Hu Wenxing, Li Yelin, Wu Yan, Guan Lixin, Li Mengshan
College of Physics and Electronic Information, Gannan Normal University, Ganzhou 341000, Jiangxi, China.
iScience. 2024 May 19;27(6):110030. doi: 10.1016/j.isci.2024.110030. eCollection 2024 Jun 21.
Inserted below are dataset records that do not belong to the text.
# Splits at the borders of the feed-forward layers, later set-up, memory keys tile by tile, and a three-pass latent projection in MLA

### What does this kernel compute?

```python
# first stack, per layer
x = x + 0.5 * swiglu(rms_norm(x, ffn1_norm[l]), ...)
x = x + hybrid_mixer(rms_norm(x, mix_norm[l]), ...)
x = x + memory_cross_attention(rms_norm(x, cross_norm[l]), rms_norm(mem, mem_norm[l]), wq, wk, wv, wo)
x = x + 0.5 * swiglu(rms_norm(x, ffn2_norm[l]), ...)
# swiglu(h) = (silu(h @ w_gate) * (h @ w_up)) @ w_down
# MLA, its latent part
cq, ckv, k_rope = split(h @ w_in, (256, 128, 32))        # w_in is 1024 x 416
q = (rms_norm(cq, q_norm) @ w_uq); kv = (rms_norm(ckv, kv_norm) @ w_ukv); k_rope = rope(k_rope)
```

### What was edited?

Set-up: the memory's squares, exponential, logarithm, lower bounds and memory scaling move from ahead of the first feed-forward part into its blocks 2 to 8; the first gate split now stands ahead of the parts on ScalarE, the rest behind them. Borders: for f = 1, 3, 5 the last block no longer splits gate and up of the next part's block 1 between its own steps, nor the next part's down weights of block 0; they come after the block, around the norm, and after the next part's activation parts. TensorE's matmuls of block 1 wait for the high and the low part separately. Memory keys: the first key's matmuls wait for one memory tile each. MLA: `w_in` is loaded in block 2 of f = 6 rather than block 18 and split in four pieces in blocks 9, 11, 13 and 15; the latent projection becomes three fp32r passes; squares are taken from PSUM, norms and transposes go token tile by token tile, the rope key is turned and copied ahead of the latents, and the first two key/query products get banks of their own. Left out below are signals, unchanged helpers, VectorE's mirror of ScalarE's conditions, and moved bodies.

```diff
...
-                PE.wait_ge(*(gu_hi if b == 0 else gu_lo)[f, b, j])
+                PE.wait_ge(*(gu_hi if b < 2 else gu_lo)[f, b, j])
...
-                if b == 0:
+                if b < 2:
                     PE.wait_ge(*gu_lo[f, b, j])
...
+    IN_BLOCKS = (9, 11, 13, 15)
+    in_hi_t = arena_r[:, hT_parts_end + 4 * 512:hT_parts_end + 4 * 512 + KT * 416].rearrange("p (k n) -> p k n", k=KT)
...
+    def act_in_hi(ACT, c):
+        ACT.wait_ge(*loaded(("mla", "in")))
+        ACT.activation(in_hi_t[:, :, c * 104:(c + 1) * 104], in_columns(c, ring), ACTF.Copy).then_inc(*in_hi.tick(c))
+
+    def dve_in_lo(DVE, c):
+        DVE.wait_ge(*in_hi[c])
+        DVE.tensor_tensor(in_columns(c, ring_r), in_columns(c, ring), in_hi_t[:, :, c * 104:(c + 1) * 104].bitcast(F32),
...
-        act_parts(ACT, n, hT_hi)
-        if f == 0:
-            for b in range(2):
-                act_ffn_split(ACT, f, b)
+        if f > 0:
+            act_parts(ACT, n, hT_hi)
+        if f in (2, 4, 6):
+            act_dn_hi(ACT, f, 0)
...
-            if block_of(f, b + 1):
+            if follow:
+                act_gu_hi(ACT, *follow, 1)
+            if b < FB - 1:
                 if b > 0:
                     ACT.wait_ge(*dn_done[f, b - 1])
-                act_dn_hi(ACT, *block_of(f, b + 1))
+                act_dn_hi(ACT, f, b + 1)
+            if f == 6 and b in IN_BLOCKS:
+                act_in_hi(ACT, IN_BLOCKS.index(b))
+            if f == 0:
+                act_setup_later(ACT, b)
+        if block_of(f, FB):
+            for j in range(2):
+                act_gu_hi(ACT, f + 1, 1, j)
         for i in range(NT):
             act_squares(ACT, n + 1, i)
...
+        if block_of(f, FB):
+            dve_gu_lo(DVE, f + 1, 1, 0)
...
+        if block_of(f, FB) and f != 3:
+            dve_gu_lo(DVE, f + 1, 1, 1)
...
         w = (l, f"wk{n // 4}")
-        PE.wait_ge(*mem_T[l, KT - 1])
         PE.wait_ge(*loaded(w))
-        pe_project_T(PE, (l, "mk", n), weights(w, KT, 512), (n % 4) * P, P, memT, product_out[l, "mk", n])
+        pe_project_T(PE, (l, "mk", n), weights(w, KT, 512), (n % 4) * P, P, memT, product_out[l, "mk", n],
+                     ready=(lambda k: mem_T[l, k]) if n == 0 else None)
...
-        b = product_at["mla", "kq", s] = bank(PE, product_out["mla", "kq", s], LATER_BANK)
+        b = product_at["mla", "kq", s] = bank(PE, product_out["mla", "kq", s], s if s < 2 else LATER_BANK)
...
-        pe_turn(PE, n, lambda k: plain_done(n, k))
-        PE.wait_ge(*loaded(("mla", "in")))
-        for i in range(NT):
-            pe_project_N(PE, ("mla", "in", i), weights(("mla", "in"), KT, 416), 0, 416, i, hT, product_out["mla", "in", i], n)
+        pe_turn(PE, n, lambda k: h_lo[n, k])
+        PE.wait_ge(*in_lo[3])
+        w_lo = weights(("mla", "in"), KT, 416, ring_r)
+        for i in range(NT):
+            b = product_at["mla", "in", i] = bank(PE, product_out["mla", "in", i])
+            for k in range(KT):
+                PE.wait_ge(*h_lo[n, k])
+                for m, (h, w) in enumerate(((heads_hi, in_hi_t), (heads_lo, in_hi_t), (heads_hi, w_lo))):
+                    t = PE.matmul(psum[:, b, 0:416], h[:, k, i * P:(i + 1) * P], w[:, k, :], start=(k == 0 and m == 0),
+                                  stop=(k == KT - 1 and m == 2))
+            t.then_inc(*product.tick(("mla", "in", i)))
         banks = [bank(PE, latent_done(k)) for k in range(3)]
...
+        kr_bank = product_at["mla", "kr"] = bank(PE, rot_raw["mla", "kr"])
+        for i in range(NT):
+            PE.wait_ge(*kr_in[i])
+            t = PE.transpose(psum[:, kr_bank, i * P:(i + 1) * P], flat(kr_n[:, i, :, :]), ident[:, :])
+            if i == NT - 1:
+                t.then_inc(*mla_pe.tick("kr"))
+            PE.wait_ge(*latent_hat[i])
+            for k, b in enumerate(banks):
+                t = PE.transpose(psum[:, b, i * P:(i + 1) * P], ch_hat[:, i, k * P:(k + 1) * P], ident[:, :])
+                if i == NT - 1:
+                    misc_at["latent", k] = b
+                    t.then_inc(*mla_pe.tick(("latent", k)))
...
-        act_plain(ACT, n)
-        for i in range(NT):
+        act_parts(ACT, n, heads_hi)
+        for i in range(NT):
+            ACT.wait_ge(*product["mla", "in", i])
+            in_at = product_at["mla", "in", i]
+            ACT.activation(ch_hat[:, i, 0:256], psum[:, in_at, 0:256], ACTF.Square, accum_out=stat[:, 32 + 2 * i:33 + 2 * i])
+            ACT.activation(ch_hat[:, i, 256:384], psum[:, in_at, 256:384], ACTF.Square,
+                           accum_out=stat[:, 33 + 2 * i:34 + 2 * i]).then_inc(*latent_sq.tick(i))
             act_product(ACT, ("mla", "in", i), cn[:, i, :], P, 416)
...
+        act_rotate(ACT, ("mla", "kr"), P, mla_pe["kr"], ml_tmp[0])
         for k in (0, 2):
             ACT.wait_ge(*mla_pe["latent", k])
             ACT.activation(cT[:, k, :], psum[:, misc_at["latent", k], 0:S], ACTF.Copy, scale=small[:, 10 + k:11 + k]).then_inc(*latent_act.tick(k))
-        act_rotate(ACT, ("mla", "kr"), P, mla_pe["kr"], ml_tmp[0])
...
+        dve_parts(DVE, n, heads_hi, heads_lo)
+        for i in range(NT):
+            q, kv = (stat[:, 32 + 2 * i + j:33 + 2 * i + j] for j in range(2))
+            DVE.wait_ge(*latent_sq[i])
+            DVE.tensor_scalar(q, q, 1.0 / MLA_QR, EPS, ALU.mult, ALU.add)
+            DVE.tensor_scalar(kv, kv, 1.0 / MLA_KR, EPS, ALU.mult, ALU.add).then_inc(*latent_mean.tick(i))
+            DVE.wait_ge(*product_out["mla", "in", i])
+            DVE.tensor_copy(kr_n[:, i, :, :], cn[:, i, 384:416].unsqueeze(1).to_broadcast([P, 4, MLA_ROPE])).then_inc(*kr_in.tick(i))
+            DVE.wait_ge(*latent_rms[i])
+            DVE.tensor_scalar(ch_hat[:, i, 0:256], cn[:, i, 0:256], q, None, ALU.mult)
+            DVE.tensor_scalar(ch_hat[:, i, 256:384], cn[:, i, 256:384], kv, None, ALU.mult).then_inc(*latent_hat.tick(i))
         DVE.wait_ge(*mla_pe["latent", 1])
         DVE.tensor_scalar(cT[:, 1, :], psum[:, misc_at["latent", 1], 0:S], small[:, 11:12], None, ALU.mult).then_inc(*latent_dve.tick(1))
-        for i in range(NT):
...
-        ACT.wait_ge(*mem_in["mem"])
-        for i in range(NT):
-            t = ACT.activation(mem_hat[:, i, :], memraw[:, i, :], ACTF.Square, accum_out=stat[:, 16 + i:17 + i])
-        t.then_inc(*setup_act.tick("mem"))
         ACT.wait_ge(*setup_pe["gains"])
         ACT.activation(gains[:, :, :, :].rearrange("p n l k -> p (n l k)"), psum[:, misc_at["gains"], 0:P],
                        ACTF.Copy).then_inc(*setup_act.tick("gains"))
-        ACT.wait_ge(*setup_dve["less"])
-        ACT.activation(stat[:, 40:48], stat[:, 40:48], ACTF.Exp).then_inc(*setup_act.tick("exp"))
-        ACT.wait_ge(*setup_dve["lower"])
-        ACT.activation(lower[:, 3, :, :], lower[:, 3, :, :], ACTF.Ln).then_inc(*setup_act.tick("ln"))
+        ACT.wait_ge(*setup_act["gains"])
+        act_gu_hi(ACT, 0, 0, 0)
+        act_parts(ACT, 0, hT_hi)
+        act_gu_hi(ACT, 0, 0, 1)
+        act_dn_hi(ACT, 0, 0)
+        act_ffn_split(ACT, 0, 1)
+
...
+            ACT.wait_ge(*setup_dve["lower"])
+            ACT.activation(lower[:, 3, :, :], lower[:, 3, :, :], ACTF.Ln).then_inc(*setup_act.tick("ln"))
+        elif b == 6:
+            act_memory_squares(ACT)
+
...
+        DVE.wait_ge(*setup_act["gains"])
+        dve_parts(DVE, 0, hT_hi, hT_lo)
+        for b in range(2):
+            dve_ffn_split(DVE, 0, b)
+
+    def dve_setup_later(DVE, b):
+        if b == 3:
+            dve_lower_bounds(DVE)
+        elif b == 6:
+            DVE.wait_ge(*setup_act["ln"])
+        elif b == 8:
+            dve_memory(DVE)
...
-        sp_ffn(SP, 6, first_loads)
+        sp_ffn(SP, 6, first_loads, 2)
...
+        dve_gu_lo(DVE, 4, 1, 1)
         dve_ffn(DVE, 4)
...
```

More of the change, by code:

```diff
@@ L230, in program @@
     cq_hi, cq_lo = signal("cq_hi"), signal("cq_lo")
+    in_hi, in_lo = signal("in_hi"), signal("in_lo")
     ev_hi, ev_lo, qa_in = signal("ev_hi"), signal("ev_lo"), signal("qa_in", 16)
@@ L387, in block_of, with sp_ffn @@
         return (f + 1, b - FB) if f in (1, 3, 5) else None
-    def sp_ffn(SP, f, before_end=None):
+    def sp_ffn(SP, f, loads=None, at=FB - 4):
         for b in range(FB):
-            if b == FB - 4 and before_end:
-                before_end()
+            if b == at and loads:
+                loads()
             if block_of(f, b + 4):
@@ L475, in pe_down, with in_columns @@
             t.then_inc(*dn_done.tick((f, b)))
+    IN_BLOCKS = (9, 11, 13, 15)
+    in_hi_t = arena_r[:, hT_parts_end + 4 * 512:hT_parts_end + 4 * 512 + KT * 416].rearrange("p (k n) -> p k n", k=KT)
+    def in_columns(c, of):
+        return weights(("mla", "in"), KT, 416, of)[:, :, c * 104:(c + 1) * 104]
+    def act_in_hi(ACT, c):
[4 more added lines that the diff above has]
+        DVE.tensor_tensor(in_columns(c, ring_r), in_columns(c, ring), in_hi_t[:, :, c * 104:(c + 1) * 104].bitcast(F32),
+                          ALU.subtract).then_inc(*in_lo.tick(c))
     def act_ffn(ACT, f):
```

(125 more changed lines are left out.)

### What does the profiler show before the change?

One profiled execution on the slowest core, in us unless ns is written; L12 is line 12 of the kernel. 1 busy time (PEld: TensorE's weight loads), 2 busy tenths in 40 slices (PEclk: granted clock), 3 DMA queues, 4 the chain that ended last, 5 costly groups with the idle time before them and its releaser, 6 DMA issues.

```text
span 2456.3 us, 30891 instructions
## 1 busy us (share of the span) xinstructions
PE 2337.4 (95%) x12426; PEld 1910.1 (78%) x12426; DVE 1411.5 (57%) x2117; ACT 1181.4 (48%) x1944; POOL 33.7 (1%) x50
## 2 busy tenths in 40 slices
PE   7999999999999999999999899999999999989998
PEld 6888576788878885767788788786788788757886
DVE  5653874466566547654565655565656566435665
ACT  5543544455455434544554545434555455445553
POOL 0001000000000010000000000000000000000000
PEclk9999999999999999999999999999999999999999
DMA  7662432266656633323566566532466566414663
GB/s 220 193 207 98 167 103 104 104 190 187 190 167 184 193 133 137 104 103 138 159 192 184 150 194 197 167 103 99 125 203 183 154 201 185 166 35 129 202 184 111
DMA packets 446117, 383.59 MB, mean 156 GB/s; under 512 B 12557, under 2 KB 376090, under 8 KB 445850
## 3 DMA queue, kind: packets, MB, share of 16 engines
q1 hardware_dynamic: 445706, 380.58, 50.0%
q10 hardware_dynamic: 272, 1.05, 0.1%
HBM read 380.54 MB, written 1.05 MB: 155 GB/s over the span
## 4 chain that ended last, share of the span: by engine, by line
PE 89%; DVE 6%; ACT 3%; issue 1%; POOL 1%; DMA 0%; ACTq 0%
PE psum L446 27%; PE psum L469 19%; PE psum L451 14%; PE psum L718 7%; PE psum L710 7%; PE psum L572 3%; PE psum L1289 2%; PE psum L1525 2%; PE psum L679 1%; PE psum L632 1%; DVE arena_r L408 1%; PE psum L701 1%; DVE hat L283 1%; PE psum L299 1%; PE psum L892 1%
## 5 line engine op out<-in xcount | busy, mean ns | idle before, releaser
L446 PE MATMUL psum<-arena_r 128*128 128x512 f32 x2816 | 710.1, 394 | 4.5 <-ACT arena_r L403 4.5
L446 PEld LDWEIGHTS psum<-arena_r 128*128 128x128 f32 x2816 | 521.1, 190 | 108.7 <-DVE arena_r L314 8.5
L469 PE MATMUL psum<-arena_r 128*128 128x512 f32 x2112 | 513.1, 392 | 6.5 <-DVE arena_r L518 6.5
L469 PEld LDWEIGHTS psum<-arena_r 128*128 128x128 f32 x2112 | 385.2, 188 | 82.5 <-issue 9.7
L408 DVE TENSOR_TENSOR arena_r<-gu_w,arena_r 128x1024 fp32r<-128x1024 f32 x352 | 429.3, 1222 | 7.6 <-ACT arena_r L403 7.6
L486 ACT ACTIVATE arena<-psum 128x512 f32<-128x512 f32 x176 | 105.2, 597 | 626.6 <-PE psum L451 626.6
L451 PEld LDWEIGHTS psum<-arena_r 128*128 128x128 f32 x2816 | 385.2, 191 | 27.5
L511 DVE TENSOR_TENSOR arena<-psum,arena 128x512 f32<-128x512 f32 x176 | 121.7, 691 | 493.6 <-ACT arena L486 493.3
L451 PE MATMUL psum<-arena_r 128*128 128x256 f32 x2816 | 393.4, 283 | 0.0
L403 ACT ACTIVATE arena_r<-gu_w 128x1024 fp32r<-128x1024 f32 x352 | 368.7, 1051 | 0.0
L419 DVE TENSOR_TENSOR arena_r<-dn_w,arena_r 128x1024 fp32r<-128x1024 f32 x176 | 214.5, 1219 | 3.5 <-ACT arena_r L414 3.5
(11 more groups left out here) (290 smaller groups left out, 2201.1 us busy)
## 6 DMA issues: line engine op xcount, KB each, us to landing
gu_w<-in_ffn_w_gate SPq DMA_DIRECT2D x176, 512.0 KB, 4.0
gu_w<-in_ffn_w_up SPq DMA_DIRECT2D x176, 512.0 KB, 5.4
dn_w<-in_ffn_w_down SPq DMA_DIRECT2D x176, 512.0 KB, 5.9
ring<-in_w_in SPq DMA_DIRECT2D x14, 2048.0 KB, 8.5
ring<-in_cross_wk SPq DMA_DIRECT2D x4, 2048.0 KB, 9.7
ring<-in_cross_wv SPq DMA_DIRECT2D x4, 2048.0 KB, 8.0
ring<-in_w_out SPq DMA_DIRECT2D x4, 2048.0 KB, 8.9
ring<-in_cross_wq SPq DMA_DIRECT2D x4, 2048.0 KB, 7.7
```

Enhancers, genomic DNA elements, regulate neighboring gene expression crucial for biological processes like cell differentiation and stress response. However, current machine learning methods for predicting DNA enhancers often underutilize hidden features in gene sequences, limiting model accuracy. Hence, this article proposes the PDCNN model, a deep learning-based enhancer prediction method. PDCNN extracts statistical nucleotide representations from gene sequences, discerning positional distribution information of nucleotides in modifier-like DNA sequences. With a convolutional neural network structure, PDCNN employs dual convolutional and fully connected layers. The cross-entropy loss function iteratively updates using a gradient descent algorithm, enhancing prediction accuracy. Model parameters are fine-tuned to select optimal combinations for training, achieving over 95% accuracy. Comparative analysis with traditional methods and existing models demonstrates PDCNN's robust feature extraction capability. It outperforms advanced machine learning methods in identifying DNA enhancers, presenting an effective method with broad implications for genomics, biology, and medical research.
增强子作为基因组DNA元件,可调节邻近基因的表达,这对细胞分化和应激反应等生物学过程至关重要。然而,当前用于预测DNA增强子的机器学习方法常常未充分利用基因序列中的隐藏特征,从而限制了模型的准确性。因此,本文提出了PDCNN模型,这是一种基于深度学习的增强子预测方法。PDCNN从基因序列中提取统计核苷酸表征,识别类似修饰物的DNA序列中核苷酸的位置分布信息。借助卷积神经网络结构,PDCNN采用双重卷积层和全连接层。交叉熵损失函数使用梯度下降算法进行迭代更新,提高了预测准确性。对模型参数进行微调以选择训练用的最佳组合,实现了超过95%的准确率。与传统方法和现有模型的对比分析表明了PDCNN强大的特征提取能力。在识别DNA增强子时,它优于先进的机器学习方法,为基因组学、生物学和医学研究提供了一种具有广泛意义的有效方法。